最近聴いたCD

ラヴェル:高貴で感傷的なワルツ

ピアノ アンジェラ・ヒューイット 


 長い間、フランス印象派の音楽を聴き通すことが出来ませんでした。

明確に提示された主題が発展・展開するドイツ音楽を中心に聴き始めた私にとっては、フランス音楽の特徴とされる自由な形式やフレージングや、多様かつ精緻な響き等には、なかなか馴染めなかった所為でしょう。

そもそも生まれ育った家庭や学校、会社の職場が、“軽妙洒脱”“粋”といった感性が芽生え、育まれる環境とは、大よそ縁遠かった所為もあると思います。

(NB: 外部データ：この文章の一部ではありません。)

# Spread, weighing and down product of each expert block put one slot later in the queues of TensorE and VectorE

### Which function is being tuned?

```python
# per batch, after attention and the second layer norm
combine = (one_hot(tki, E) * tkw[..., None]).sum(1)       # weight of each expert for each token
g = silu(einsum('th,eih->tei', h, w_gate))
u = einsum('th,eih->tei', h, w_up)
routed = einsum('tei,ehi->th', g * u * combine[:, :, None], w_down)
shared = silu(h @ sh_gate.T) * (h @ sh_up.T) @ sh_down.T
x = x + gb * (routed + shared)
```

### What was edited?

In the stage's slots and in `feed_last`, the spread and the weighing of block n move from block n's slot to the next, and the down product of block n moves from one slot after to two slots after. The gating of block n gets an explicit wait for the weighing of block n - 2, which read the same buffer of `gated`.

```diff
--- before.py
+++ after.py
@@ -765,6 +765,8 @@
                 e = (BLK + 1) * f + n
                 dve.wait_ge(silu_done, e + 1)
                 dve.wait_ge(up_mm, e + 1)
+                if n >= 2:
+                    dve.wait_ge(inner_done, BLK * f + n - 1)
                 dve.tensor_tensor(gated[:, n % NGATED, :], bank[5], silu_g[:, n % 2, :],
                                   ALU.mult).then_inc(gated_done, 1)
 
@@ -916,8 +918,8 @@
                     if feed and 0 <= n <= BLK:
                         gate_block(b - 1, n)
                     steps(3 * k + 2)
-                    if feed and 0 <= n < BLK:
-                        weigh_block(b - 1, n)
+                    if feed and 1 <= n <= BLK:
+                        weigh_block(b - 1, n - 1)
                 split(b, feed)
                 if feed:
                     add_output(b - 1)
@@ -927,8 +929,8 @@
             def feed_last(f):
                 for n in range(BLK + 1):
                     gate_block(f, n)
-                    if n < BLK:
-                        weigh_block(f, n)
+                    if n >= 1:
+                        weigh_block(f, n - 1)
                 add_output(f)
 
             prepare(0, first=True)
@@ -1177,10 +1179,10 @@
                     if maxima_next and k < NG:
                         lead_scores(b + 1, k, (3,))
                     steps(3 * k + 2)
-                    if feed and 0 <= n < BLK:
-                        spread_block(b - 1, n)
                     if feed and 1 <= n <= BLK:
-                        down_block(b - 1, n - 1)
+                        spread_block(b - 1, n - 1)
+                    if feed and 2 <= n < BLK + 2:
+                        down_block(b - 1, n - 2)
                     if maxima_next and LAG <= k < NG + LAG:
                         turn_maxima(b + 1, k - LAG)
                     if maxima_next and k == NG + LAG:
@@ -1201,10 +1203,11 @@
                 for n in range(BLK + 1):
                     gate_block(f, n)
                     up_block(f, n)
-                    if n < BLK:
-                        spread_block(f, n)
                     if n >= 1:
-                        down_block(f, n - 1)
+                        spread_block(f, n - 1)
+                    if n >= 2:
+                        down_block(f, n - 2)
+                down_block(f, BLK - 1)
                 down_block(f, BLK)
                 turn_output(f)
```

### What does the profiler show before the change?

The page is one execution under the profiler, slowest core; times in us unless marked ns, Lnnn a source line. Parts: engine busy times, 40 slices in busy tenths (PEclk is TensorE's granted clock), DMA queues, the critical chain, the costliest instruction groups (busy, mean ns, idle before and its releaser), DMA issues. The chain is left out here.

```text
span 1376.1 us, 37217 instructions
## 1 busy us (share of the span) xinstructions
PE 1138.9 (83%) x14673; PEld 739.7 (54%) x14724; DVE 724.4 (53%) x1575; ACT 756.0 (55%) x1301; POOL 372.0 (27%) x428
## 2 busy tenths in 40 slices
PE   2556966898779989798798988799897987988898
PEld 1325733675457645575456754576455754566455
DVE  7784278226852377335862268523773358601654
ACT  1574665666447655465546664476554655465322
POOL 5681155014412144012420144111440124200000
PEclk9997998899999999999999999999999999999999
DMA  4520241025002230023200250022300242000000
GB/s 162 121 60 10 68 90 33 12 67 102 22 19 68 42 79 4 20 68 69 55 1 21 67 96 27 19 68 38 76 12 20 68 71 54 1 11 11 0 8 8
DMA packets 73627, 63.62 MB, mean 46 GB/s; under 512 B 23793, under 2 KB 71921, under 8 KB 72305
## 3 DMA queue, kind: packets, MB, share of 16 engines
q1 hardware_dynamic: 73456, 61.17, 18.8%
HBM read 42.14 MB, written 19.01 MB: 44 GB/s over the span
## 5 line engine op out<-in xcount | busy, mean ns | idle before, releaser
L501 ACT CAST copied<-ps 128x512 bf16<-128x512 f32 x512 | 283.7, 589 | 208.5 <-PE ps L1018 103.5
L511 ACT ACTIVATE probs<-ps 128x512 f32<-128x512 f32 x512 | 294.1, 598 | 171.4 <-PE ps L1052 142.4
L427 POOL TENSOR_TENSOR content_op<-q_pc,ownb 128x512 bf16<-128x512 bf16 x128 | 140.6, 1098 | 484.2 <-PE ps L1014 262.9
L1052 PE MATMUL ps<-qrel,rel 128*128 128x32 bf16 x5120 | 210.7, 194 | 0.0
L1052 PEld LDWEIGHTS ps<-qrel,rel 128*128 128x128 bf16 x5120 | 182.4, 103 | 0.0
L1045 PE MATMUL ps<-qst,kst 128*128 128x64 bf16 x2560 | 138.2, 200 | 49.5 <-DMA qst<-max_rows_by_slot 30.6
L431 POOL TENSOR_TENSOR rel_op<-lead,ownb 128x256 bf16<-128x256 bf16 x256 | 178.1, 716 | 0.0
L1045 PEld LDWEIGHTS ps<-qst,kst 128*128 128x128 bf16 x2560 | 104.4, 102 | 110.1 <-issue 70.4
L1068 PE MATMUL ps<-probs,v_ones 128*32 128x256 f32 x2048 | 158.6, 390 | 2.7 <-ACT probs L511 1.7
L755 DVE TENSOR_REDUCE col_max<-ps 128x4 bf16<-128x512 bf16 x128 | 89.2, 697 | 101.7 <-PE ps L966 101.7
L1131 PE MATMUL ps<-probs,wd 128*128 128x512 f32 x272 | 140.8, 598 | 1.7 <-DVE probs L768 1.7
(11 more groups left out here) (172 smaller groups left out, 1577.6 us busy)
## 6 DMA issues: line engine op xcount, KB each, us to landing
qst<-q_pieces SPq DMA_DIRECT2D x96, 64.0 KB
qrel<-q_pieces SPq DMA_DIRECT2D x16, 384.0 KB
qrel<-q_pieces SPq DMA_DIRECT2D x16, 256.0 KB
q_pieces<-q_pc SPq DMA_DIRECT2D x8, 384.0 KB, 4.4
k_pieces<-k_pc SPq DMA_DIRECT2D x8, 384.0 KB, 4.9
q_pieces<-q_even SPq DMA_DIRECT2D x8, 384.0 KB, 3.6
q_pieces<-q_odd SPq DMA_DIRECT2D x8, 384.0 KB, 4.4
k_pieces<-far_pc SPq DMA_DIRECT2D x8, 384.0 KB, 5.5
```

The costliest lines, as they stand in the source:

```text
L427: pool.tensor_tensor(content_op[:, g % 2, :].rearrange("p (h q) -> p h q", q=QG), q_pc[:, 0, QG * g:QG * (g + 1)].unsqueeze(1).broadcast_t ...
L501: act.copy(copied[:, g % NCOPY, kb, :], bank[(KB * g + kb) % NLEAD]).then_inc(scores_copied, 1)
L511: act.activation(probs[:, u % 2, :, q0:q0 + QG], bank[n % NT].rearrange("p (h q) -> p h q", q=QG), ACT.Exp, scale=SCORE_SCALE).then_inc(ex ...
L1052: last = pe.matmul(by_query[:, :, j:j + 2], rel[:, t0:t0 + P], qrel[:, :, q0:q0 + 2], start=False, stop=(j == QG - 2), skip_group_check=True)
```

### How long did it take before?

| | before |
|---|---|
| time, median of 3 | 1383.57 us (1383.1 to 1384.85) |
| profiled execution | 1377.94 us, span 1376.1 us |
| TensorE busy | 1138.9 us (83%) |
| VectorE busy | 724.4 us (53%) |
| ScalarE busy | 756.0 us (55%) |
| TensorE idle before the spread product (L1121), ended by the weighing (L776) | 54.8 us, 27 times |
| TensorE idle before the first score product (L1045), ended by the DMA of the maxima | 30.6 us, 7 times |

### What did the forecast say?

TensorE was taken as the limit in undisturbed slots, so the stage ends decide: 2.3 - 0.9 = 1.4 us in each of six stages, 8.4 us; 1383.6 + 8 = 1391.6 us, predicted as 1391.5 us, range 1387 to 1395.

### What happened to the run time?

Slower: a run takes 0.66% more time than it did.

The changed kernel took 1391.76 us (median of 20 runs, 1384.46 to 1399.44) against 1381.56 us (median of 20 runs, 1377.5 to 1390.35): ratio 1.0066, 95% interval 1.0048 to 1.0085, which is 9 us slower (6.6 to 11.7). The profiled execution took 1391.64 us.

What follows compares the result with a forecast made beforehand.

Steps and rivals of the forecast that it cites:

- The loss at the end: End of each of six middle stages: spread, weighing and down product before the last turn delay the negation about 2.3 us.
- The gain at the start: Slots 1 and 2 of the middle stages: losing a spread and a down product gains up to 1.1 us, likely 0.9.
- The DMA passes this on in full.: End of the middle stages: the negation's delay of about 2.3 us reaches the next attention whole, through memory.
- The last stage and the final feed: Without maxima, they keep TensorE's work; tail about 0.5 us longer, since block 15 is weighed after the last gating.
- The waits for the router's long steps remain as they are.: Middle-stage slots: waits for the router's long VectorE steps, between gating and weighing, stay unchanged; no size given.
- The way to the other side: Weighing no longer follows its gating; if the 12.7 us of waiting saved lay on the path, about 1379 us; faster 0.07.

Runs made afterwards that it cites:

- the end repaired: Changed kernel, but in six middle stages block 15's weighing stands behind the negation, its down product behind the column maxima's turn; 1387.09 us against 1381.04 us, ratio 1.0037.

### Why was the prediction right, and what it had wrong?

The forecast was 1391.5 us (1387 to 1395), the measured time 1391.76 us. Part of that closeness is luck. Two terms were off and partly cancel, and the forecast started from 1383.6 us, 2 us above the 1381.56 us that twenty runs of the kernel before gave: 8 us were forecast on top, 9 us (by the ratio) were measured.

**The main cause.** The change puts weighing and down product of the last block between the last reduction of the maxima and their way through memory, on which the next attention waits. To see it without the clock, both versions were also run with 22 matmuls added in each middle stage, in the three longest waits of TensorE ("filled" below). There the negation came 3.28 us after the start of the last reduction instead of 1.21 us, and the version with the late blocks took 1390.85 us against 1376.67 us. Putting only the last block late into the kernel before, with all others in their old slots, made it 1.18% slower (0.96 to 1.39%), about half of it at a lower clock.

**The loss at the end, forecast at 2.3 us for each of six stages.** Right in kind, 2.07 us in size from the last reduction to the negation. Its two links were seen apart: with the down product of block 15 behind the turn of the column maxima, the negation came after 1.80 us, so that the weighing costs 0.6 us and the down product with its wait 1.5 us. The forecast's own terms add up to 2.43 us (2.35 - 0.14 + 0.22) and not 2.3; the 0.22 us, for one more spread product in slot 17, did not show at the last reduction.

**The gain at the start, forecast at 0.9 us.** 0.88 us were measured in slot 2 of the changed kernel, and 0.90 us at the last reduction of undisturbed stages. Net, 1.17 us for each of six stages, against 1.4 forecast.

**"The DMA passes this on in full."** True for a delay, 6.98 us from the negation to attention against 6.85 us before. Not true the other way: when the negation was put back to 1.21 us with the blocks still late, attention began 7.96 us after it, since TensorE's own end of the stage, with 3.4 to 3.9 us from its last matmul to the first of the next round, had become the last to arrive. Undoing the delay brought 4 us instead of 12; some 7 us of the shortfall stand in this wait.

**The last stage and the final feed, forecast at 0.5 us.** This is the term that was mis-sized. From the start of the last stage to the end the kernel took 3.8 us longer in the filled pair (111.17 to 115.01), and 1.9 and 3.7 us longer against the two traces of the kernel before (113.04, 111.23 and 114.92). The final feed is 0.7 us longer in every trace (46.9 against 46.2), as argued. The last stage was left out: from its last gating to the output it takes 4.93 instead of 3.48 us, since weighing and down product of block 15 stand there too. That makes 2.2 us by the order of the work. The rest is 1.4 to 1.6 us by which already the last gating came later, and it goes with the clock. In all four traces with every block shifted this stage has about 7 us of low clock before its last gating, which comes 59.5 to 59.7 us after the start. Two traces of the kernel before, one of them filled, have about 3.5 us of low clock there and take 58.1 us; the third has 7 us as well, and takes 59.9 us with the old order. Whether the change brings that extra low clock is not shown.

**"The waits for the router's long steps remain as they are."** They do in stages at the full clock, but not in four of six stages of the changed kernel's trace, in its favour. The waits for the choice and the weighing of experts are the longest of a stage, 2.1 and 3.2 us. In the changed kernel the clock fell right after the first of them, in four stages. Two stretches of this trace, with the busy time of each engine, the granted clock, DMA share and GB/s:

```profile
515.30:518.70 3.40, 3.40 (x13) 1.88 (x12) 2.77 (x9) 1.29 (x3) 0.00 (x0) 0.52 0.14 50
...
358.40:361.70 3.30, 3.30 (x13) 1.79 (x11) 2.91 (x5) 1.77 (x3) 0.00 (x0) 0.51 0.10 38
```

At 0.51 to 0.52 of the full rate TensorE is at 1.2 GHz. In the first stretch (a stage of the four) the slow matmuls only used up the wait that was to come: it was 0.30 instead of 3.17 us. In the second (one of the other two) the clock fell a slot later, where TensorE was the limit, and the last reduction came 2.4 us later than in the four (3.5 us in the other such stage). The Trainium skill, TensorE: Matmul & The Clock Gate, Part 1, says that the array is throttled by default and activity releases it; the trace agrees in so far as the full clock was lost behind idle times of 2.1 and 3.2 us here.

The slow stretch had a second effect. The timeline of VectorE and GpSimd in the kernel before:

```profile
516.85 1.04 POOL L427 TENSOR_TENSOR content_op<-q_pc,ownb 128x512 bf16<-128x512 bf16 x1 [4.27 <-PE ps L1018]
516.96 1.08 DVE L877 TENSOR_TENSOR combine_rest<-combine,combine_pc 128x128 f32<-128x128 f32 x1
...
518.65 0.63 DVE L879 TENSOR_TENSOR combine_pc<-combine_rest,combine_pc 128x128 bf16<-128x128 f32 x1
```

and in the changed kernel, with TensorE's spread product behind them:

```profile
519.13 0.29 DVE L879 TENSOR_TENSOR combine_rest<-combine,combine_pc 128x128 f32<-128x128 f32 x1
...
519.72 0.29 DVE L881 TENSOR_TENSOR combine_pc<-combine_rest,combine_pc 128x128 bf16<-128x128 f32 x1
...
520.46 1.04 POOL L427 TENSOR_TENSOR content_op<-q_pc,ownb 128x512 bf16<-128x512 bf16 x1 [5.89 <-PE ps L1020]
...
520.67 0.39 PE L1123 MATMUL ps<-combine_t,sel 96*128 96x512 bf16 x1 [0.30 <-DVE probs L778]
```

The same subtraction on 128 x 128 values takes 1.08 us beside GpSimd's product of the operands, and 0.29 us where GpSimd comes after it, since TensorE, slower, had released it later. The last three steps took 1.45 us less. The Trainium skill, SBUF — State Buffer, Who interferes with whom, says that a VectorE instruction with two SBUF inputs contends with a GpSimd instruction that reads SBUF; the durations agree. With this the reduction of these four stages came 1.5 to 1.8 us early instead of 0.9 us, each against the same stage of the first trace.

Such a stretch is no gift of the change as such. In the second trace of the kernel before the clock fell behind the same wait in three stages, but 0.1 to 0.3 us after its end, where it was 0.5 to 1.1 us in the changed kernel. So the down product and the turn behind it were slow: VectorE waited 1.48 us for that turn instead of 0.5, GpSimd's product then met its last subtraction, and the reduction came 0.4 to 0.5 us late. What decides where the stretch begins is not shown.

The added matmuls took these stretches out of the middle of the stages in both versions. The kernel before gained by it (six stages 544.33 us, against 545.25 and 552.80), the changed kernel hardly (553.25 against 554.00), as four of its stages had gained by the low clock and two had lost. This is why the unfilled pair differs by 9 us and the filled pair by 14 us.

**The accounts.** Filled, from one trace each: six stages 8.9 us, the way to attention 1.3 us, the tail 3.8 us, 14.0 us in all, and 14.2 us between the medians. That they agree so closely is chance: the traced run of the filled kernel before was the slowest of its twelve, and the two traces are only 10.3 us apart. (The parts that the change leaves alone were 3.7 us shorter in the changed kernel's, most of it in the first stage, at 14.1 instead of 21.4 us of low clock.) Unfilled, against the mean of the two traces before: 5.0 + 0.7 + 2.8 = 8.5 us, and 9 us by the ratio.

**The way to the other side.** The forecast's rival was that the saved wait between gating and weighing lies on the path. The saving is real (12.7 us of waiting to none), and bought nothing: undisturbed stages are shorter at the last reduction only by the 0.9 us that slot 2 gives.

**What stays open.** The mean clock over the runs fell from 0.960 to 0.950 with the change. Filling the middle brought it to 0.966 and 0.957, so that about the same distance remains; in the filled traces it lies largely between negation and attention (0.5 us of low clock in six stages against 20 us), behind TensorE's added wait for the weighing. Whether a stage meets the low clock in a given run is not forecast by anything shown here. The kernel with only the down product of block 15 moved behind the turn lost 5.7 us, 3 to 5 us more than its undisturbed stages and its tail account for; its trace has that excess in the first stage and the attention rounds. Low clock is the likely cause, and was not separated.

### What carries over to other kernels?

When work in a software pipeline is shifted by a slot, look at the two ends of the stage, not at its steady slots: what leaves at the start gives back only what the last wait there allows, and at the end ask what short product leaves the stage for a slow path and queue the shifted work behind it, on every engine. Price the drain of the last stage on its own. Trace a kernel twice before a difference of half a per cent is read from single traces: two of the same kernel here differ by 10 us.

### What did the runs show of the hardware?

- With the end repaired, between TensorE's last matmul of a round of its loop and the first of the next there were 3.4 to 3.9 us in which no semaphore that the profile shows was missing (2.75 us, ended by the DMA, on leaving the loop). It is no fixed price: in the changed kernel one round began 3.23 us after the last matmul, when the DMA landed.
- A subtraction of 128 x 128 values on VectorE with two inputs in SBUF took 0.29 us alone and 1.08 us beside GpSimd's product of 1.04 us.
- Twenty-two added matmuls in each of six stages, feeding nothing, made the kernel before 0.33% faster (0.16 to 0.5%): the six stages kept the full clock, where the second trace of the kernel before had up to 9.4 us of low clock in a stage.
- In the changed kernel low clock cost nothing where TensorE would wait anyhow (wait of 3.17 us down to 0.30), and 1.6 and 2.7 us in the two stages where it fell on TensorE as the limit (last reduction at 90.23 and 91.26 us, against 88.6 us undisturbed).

それに、物心ついた小学生時代から大学に至るまでを体育会系一本で過ごしてきた私自身が、元来そういった雰囲気を苦手としていましたし…。

ただフランス音楽の中でも、雄渾壮大さを備えた曲は好きでした。

同じ作曲家の『ダフニスとクローエ』の第3幕“夜明け”や“全員の踊り”などは愛聴曲の一つで、特に第2組曲は、様々な演奏で楽しんだものです。

しかしこの曲は、ラヴェルの作品中でも、私の感性からは最も縁遠く、いま一つしっくりきませんでした。

でも、先日アンジェラ・ヒューイットが弾く全8曲を聴きながら、曲ごとに眼前に現れる貴婦人達の様々な立ち居振る舞いに見惚れて、思わずため息をついていました。

6曲から構成されるこの曲に、ラヴェルがどんなメッセージを込めたのか、そんな知識は持ち合わせておりません。

ただ、難しいことは抜きにして、還暦を迎えてこういった類の音楽が楽しめるようになったという、そんな事実を嬉しく思った次第です。